_What you need to do_: The records follow. Count the lines holding "xcount" and give only the number.

** Extracted material follows **

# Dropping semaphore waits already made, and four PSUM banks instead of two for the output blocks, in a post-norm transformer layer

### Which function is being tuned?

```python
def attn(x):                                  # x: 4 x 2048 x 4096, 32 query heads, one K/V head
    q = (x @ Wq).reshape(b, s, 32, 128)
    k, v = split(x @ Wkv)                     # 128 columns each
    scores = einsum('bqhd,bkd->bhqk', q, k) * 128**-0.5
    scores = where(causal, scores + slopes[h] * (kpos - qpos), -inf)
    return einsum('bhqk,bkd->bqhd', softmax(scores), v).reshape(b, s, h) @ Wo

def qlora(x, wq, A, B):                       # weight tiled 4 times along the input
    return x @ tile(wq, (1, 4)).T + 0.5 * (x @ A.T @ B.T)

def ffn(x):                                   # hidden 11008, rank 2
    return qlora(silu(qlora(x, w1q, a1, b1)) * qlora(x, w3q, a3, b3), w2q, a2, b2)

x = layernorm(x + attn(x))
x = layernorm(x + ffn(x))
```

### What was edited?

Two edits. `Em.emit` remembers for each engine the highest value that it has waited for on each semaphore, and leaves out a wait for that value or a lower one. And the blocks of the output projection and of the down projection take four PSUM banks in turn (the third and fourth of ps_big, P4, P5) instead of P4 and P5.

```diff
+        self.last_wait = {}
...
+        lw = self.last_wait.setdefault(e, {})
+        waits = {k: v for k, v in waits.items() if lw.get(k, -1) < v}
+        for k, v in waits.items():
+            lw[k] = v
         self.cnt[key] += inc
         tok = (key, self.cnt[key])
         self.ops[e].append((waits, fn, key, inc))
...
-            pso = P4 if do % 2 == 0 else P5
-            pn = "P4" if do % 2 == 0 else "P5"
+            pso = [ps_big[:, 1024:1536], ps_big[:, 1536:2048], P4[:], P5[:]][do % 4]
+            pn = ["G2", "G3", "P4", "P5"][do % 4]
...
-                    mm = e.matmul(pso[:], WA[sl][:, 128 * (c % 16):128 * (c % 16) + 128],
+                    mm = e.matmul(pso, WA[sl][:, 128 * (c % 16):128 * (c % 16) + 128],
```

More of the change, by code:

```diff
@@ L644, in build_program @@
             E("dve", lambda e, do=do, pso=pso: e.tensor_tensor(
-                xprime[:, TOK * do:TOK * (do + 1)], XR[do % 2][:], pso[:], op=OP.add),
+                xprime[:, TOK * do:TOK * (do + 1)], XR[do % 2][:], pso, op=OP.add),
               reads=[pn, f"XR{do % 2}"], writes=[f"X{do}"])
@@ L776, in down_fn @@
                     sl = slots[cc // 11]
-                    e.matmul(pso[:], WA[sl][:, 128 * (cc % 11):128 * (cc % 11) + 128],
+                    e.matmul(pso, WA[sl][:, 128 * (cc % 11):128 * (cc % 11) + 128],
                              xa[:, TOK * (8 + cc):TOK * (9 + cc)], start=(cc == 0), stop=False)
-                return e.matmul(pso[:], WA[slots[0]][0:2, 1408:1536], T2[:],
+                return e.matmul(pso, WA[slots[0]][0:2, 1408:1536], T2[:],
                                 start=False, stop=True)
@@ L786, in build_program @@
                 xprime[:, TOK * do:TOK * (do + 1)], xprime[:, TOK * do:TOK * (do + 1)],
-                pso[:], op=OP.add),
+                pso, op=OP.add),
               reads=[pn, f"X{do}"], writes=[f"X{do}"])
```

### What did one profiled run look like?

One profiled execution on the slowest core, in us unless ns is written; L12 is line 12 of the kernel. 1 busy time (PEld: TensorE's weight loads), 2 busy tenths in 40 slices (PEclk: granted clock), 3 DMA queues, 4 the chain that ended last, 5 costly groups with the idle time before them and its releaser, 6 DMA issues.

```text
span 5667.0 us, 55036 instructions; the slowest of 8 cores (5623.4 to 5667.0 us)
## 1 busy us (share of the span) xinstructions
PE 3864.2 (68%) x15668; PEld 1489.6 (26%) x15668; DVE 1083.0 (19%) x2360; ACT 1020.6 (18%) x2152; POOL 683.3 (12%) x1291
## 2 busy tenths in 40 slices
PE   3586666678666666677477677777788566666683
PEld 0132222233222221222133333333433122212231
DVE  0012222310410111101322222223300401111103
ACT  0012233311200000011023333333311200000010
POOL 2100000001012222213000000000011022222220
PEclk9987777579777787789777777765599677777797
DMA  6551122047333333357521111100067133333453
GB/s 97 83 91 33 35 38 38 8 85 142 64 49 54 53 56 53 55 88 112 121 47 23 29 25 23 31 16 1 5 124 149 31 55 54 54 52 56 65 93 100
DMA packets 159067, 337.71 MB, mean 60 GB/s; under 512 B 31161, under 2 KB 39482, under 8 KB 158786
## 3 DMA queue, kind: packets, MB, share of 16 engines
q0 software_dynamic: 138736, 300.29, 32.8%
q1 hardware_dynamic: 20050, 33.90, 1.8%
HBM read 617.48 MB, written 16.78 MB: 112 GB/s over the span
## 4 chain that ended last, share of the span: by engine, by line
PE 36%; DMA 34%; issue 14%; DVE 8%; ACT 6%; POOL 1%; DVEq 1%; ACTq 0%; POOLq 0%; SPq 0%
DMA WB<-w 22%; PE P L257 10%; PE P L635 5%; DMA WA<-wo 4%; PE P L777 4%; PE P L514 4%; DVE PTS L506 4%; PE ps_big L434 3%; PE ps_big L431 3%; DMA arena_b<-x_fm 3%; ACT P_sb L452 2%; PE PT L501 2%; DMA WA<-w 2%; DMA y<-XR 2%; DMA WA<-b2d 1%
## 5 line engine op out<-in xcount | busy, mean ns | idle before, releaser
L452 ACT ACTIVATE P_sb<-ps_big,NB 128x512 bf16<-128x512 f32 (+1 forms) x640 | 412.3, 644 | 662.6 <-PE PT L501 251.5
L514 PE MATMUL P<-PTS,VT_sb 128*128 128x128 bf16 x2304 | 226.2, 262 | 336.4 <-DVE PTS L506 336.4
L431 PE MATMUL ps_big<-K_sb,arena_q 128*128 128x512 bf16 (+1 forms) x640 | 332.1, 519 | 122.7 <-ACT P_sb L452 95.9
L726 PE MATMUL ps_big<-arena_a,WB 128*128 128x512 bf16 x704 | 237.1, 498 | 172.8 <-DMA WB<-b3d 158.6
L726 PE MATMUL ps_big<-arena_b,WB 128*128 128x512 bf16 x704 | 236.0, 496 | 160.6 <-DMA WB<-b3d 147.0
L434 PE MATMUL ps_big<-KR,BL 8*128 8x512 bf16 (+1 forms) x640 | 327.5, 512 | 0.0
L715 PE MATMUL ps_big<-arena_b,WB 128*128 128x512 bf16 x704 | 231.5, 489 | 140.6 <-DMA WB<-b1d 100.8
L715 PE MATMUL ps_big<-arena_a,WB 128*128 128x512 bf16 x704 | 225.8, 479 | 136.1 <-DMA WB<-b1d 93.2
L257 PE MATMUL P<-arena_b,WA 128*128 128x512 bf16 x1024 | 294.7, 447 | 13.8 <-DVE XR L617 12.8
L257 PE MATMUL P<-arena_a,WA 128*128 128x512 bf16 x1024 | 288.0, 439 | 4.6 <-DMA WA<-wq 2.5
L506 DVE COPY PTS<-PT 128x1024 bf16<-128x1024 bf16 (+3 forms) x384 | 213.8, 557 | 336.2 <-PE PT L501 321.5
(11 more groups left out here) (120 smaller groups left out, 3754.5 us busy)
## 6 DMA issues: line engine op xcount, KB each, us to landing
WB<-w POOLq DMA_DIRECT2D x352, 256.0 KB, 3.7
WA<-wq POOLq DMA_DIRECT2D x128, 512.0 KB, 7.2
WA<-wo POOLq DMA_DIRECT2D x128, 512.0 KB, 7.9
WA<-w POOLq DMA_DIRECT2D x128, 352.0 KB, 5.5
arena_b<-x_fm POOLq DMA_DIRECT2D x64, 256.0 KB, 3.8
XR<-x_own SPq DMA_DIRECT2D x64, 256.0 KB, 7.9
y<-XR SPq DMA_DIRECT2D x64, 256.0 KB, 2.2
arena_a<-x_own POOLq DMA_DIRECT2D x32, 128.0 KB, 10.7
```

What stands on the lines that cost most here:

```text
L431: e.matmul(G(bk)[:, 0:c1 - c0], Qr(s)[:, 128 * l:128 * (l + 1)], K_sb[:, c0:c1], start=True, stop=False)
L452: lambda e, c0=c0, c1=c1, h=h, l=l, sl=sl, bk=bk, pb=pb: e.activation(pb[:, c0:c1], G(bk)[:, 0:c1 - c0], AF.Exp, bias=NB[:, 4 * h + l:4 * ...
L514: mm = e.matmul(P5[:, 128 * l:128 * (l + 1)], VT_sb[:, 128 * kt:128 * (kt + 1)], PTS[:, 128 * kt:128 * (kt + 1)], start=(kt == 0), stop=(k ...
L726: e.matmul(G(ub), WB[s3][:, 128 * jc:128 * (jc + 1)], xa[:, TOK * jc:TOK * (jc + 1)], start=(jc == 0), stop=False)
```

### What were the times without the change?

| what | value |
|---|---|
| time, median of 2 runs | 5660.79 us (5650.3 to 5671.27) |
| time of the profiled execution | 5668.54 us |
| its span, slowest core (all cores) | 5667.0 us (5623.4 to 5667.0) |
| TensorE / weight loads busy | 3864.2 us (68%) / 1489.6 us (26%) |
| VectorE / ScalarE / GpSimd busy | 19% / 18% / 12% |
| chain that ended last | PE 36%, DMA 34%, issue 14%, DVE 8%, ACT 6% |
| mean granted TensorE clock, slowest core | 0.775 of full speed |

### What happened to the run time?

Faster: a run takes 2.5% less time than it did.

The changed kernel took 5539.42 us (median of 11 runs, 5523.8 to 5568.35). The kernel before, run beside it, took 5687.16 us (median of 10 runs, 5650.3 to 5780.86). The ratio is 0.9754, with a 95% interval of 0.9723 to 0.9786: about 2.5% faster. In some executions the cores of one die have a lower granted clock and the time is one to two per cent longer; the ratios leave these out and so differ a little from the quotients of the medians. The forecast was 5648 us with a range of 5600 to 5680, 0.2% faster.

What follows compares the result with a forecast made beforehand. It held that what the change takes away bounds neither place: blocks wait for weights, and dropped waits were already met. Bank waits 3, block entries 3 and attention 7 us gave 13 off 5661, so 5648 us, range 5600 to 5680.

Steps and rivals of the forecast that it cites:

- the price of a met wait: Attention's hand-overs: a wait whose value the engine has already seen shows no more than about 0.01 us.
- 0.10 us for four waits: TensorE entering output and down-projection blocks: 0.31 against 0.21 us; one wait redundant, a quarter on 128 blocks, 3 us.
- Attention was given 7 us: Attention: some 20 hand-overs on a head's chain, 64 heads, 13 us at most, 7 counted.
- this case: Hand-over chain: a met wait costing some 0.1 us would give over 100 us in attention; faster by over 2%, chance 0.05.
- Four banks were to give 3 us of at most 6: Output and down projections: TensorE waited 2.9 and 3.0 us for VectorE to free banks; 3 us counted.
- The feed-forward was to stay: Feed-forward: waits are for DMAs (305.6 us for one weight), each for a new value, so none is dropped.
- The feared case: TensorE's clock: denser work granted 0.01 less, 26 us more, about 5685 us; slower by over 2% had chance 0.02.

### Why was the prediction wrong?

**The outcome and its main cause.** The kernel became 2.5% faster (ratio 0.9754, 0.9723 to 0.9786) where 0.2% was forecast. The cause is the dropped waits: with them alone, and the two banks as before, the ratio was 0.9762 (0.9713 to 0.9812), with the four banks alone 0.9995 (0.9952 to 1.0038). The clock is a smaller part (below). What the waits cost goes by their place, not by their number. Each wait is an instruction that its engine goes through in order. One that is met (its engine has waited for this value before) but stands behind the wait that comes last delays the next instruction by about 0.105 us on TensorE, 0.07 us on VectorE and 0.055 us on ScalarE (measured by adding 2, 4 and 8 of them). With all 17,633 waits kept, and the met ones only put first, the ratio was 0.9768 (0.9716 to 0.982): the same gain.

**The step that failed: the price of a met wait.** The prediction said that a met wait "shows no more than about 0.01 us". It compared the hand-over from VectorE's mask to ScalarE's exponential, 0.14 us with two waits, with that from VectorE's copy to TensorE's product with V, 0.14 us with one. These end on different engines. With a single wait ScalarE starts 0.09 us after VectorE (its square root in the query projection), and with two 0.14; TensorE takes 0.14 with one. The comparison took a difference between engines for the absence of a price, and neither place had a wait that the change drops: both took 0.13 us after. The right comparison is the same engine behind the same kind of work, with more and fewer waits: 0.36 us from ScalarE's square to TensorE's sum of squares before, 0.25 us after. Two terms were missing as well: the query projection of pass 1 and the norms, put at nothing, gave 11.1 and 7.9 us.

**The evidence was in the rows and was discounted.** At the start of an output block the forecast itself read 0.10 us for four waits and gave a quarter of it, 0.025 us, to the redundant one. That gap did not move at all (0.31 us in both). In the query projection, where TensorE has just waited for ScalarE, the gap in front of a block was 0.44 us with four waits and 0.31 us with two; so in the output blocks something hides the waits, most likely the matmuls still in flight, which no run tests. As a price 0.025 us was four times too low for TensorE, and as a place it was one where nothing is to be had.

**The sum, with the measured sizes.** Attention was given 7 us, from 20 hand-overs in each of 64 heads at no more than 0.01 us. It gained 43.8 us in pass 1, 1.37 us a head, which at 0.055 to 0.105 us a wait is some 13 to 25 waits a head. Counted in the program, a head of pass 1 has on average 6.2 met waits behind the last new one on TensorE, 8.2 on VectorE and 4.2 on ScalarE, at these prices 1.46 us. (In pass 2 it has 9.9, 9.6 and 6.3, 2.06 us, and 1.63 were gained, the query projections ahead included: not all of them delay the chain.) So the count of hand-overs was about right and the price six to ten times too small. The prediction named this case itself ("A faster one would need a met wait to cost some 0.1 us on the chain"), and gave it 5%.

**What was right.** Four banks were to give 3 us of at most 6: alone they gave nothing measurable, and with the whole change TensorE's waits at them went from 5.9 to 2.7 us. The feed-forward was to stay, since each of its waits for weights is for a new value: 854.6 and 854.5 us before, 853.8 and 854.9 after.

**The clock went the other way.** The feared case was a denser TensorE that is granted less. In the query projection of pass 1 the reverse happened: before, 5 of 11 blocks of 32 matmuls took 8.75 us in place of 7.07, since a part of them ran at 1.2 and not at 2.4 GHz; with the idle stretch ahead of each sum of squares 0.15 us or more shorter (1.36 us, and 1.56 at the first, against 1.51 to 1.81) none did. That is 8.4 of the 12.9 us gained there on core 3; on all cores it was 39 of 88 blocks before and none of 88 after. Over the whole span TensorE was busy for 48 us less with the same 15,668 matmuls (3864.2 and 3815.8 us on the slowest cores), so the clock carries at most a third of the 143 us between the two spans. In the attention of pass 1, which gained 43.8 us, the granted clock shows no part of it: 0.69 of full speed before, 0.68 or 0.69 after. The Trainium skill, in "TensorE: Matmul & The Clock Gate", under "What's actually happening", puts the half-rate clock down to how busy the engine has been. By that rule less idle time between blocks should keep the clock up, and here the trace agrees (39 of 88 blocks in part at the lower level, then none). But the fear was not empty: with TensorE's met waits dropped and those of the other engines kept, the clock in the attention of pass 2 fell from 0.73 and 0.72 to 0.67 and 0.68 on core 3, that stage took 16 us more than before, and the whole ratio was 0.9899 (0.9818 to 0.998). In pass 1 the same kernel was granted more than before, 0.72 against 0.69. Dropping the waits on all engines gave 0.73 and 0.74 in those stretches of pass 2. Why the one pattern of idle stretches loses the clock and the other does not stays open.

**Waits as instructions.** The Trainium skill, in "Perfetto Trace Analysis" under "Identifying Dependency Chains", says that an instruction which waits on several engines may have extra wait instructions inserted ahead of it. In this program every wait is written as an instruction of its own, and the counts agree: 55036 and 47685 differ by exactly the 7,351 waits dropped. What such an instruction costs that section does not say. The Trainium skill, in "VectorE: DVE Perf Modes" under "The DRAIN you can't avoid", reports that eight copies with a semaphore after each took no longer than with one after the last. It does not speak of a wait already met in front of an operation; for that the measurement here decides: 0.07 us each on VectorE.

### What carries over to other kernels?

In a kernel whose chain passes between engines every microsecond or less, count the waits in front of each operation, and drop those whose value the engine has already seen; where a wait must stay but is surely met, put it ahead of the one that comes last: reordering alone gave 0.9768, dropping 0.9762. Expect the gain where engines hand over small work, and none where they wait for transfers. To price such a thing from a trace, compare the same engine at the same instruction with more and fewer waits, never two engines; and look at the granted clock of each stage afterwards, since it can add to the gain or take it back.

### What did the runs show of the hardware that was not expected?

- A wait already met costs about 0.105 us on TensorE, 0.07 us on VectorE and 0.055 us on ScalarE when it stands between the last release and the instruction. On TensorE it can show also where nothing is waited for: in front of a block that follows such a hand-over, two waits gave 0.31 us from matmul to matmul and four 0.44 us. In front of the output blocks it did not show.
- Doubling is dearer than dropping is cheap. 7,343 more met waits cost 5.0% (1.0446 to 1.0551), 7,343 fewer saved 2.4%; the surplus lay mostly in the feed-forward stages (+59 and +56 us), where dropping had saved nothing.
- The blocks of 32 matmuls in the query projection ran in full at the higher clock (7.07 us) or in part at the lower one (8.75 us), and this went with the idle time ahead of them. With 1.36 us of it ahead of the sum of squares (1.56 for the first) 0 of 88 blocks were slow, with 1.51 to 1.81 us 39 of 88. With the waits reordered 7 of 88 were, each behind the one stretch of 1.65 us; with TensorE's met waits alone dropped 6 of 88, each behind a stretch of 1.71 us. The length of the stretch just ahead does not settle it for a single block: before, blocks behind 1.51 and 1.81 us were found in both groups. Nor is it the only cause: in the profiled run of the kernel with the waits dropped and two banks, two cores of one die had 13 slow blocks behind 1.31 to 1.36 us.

** End of Extracted material **

_Output for this task_: 2